(Data excerpts)
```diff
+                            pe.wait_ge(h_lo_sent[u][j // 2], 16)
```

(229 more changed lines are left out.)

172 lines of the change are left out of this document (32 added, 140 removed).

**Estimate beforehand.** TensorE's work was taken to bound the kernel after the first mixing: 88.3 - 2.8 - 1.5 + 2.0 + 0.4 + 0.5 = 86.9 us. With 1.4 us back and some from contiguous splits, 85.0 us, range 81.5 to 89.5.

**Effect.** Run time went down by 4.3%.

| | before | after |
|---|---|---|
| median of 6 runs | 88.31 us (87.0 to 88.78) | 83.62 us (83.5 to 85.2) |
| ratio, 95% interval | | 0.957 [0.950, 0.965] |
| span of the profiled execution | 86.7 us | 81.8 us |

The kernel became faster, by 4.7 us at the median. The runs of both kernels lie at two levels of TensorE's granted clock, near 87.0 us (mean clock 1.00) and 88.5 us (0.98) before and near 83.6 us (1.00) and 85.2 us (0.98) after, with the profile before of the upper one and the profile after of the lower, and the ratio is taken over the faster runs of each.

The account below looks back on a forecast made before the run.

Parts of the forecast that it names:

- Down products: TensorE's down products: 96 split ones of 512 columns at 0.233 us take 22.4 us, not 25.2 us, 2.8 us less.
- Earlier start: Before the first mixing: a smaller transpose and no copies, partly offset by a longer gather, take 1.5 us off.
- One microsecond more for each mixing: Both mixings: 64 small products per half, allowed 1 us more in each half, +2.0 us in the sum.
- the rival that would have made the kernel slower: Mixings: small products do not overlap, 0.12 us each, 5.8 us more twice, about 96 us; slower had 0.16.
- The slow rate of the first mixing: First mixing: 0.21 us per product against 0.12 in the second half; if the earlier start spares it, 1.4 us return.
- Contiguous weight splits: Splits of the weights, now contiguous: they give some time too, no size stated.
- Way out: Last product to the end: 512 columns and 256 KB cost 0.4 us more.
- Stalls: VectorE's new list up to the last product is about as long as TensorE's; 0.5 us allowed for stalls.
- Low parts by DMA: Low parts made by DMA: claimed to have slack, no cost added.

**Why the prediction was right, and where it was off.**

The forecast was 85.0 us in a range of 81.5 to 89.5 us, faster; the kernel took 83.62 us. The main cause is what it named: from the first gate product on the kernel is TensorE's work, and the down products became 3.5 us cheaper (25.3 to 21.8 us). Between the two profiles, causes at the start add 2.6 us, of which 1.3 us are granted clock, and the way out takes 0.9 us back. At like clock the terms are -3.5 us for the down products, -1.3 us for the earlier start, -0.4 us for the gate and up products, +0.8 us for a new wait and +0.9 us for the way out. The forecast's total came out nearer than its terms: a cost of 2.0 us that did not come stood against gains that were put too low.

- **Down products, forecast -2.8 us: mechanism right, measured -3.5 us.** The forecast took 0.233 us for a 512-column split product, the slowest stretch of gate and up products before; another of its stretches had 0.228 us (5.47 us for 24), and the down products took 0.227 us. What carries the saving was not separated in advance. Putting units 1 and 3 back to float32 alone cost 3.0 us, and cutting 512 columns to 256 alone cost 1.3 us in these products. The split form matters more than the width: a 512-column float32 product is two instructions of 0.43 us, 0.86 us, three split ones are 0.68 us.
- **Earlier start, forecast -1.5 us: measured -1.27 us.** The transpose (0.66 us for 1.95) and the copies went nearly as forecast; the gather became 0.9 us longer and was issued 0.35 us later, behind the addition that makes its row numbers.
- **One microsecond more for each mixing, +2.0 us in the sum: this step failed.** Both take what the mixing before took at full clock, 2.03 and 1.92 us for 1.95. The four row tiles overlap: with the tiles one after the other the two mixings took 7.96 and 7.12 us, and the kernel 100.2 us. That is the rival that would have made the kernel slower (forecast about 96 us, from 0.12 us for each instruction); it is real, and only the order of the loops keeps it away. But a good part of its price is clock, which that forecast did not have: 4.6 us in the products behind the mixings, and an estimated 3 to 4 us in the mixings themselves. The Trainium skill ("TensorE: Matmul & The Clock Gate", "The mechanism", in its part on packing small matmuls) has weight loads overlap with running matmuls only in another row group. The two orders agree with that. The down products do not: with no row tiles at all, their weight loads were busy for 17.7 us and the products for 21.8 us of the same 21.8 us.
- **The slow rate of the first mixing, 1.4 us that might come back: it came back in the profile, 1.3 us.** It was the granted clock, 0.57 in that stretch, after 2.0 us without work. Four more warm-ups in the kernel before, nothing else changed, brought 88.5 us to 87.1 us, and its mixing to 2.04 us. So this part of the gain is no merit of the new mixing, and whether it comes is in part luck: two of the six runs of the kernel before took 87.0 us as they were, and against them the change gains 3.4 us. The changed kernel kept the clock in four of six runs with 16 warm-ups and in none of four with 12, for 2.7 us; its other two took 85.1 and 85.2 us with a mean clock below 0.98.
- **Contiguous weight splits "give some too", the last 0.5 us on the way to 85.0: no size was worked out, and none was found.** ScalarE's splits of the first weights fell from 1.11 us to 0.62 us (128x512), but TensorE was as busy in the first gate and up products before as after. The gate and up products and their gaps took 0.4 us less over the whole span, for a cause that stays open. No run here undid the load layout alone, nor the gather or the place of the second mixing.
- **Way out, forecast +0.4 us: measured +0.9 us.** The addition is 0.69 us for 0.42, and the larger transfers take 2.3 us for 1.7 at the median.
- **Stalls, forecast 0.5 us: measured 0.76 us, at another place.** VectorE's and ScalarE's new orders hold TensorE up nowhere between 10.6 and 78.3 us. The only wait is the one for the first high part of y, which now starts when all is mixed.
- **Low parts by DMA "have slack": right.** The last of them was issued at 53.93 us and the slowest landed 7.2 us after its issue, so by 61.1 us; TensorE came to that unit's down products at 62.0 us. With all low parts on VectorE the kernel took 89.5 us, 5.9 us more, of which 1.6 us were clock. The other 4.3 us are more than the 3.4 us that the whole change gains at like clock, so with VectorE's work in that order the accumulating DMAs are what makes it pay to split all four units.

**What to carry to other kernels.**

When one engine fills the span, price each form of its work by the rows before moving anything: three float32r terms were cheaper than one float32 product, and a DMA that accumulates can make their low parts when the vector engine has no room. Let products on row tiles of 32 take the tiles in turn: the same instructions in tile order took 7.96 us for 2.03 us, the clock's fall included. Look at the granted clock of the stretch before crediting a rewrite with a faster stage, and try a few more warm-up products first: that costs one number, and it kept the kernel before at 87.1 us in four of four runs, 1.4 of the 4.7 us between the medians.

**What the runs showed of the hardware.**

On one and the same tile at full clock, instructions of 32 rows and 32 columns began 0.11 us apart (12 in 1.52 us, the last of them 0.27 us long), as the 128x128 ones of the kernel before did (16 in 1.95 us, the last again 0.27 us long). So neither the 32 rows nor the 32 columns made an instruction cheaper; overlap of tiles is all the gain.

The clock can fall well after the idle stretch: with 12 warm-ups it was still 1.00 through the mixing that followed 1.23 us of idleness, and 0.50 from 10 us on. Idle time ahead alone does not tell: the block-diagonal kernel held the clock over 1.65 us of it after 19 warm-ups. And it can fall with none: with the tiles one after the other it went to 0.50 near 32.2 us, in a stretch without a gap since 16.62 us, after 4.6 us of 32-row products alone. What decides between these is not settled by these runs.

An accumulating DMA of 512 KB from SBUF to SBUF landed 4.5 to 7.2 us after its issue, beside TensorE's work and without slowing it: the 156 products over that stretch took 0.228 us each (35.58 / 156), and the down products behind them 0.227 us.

» **WHAT THE EXERCISE ASKS**: Transcribe the records above exactly, beginning at the line that contains "to other kernels.**" and ending with the line that contains "of the hardware.**", both included, and nothing else.

» **EXERCISE SOLUTION**:
**What to carry to other kernels.**

When one engine fills the span, price each form of its work by the rows before moving anything: three float32r terms were cheaper than one float32 product, and a DMA that accumulates can make their low parts when the vector engine has no room. Let products on row tiles of 32 take the tiles in turn: the same instructions in tile order took 7.96 us for 2.03 us, the clock's fall included. Look at the granted clock of the stretch before crediting a rewrite with a faster stage, and try a few more warm-up products first: that costs one number, and it kept the kernel before at 87.1 us in four of four runs, 1.4 of the 4.7 us between the medians.

**What the runs showed of the hardware.**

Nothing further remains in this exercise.